Records contained in a dataset:

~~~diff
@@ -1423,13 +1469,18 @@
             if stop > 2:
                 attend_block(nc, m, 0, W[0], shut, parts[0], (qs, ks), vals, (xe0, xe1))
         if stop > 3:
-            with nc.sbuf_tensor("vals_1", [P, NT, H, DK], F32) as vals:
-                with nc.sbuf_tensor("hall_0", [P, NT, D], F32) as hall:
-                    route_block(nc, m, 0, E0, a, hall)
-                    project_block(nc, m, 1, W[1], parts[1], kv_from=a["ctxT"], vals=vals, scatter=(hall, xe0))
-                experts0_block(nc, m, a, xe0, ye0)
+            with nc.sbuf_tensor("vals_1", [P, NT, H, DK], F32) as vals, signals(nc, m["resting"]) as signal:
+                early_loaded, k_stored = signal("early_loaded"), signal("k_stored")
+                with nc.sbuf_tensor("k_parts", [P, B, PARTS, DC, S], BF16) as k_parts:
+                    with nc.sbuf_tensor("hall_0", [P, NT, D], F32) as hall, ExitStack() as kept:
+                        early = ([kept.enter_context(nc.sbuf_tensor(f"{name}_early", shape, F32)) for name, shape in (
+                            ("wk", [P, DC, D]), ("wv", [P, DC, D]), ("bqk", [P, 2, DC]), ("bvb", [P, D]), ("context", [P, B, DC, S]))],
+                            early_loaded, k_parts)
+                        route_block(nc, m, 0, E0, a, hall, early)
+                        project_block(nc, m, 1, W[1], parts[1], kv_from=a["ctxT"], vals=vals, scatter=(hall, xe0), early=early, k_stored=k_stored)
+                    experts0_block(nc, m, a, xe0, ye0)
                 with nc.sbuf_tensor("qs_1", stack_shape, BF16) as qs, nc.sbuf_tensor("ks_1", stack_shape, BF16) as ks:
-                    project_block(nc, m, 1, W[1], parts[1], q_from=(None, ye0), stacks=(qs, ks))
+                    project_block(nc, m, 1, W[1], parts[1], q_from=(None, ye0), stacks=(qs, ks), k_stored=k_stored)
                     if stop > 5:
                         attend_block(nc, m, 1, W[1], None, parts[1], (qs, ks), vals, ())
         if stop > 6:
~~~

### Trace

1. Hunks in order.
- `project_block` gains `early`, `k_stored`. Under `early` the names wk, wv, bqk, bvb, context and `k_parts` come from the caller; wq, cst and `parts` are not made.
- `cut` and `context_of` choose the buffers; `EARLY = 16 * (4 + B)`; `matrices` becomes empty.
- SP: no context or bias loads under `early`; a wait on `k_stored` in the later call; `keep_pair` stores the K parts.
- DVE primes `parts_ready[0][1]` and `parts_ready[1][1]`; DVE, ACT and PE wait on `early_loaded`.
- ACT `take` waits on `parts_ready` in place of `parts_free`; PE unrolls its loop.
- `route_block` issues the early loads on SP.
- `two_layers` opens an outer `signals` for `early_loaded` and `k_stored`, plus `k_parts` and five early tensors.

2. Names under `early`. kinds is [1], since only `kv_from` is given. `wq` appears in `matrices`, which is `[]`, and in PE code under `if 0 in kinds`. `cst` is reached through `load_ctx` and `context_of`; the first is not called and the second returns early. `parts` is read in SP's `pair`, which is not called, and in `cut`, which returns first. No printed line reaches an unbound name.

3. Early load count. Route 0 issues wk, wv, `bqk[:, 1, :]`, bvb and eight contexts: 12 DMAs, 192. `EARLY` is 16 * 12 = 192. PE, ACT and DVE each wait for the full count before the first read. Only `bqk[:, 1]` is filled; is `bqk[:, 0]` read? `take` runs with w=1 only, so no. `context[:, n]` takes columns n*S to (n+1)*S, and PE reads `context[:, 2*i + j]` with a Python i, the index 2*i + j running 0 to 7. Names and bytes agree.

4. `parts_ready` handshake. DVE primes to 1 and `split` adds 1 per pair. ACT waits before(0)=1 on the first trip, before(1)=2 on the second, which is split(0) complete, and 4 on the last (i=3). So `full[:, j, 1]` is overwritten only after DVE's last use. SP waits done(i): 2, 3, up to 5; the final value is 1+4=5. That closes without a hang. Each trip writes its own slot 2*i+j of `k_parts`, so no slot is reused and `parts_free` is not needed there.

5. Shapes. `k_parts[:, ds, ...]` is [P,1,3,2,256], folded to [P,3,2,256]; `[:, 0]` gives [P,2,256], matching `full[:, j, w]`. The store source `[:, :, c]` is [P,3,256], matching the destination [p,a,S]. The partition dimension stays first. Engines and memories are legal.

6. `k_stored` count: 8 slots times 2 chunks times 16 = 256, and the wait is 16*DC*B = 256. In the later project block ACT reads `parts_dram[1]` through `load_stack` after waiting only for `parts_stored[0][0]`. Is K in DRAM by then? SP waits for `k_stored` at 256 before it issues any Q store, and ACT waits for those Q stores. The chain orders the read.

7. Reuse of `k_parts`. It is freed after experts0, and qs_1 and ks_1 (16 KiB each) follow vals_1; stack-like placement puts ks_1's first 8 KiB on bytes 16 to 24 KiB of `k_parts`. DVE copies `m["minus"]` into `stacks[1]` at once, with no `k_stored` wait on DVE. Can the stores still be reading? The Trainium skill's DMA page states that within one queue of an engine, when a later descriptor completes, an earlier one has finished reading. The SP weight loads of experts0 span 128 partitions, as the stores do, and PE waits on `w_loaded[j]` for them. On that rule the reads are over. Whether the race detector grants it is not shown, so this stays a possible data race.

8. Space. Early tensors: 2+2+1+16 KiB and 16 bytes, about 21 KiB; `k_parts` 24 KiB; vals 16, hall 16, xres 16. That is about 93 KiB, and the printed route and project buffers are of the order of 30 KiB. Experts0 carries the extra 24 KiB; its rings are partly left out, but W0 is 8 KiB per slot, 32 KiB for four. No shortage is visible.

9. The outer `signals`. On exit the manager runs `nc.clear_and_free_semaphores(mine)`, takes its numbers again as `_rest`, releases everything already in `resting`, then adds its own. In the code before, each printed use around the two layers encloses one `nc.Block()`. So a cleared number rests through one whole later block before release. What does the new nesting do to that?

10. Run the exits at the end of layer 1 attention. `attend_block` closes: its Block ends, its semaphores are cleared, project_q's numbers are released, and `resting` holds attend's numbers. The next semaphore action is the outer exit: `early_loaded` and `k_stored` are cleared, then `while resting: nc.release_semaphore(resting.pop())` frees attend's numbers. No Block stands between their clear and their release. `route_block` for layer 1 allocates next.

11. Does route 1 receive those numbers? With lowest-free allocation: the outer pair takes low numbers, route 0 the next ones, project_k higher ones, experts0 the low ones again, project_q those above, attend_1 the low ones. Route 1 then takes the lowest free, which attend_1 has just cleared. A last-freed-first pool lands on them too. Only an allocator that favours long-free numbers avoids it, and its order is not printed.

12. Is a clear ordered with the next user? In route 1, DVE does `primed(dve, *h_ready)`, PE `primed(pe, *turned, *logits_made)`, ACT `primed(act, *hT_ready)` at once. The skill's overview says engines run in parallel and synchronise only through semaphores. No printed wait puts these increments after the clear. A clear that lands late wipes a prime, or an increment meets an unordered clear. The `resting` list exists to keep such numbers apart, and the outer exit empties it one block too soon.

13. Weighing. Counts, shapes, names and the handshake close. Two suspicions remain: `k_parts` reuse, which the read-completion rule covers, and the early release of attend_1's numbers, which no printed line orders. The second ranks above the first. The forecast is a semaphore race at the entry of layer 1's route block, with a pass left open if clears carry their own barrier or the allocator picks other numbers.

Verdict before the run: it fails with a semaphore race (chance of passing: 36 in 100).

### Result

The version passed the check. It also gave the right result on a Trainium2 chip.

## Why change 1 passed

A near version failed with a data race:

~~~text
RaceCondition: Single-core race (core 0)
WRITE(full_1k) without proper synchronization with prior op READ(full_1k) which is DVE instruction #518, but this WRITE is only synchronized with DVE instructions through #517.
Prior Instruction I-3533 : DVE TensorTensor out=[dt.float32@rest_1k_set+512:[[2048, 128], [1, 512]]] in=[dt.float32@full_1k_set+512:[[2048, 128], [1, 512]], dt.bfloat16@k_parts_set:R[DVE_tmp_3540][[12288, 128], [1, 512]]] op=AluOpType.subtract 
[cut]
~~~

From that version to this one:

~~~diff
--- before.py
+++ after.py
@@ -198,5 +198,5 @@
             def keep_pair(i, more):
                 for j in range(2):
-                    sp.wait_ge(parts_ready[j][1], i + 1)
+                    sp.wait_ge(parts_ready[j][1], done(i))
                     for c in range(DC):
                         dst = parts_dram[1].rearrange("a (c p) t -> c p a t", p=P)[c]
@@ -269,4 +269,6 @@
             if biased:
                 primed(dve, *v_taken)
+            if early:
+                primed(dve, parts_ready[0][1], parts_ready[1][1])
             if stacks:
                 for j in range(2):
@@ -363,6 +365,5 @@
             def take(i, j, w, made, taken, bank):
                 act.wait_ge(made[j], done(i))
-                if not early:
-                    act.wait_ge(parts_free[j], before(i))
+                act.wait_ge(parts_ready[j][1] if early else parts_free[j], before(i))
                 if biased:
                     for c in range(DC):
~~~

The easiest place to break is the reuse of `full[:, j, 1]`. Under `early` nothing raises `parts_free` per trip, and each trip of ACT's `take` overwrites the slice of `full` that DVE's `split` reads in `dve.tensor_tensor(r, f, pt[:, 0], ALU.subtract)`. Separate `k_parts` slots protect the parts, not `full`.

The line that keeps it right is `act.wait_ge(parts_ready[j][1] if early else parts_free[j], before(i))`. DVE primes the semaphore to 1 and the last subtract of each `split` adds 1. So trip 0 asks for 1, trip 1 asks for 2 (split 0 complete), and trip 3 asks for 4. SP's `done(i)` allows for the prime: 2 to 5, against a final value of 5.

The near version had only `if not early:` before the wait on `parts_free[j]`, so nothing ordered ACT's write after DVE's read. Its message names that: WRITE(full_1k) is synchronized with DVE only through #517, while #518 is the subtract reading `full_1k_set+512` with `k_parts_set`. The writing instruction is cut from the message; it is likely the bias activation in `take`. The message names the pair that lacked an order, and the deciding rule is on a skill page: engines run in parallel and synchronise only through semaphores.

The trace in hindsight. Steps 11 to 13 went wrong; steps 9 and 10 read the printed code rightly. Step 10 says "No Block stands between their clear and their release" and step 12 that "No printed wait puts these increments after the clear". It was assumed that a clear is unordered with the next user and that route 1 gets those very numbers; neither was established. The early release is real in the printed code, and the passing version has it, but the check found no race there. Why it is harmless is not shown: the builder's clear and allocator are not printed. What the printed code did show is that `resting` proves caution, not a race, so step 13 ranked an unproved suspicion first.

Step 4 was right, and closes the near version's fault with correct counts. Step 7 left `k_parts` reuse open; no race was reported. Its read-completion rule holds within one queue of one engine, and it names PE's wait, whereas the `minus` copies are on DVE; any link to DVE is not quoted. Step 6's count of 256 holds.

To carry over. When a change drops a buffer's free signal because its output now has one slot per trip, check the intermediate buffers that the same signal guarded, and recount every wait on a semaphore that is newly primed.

...

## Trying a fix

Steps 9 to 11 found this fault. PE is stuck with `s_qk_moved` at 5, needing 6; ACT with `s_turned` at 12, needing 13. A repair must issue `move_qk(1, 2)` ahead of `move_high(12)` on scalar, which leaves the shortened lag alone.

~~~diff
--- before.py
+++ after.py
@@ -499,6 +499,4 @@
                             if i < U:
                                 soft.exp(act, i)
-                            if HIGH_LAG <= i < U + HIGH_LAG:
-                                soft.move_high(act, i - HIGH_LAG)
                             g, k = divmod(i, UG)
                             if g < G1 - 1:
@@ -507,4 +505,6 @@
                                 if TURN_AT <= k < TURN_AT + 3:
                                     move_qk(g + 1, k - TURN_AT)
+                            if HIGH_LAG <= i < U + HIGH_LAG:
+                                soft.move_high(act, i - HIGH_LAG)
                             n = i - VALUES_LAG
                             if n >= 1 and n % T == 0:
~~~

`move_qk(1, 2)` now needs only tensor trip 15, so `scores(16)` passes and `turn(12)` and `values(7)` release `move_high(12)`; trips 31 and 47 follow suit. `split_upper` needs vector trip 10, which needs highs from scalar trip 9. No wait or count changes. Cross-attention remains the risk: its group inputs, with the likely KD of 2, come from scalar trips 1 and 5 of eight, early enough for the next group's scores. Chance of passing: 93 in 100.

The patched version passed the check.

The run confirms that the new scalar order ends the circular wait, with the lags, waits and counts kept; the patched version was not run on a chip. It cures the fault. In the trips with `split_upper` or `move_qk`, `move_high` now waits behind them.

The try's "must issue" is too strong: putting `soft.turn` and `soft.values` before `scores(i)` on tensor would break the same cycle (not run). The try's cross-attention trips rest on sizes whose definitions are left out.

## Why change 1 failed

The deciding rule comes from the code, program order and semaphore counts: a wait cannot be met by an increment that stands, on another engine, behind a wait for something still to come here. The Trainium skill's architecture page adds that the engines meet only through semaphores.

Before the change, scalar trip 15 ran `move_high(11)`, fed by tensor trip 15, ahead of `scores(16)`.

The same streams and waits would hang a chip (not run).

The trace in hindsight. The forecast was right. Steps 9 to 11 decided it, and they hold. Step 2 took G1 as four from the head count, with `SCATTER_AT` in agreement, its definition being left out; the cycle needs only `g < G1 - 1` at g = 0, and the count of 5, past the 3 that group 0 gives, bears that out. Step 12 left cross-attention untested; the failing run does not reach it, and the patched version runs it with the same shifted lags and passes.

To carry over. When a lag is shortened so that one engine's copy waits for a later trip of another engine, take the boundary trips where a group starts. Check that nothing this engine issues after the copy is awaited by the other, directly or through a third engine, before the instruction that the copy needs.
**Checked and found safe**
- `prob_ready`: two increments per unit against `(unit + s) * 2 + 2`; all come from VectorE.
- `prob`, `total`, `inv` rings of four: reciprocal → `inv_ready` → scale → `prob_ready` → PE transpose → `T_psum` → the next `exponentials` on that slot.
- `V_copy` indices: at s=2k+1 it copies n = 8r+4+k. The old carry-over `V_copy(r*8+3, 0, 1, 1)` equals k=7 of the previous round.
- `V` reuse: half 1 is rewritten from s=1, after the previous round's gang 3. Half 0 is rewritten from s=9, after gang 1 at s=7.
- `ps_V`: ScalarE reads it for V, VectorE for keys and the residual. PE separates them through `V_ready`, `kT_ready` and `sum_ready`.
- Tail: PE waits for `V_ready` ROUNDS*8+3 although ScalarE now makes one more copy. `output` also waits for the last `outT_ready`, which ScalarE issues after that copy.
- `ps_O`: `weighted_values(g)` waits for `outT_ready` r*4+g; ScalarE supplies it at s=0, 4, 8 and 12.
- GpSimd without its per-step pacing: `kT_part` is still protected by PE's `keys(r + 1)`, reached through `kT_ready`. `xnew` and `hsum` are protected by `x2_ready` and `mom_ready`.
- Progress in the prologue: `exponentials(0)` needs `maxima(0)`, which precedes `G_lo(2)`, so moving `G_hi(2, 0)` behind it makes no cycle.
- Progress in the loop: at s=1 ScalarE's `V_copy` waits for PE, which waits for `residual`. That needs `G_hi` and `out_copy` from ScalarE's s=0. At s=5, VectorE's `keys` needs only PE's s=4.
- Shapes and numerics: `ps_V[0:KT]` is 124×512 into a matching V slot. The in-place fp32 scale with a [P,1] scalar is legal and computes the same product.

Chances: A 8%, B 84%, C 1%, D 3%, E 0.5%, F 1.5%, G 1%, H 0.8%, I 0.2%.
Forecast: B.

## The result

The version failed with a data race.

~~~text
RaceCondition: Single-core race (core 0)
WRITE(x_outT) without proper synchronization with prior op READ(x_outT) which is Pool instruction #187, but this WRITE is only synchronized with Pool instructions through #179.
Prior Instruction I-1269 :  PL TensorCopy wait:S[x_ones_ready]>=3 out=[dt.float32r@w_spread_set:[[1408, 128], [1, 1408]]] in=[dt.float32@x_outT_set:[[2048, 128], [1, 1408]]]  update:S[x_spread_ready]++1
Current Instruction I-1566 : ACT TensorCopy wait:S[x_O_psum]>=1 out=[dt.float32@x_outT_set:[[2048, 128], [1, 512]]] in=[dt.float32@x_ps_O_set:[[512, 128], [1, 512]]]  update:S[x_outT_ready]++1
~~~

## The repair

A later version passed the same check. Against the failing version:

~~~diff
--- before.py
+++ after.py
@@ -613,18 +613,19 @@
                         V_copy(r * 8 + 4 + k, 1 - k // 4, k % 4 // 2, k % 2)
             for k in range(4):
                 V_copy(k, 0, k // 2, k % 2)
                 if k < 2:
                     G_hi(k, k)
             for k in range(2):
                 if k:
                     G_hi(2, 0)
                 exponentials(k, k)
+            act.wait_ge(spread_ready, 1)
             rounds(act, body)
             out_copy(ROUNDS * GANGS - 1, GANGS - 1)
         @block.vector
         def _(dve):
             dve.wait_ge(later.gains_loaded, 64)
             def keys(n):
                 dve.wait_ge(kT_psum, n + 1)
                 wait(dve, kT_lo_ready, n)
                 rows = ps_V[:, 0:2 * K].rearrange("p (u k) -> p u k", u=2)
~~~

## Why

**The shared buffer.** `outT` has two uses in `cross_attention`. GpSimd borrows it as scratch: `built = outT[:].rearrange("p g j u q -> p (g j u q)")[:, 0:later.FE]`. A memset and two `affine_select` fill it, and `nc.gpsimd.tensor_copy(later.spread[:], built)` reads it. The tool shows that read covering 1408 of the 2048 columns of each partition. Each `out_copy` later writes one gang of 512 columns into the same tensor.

- WHAT TO PRODUCE:
Given the records above, return exactly the lines starting at the line containing "unrolls its loop." and ending at the line containing "five early tensors.", including both.

- ANSWER SPACE:
- ACT `take` waits on `parts_ready` in place of `parts_free`; PE unrolls its loop.
- `route_block` issues the early loads on SP.
- `two_layers` opens an outer `signals` for `early_loaded` and `k_stored`, plus `k_parts` and five early tensors.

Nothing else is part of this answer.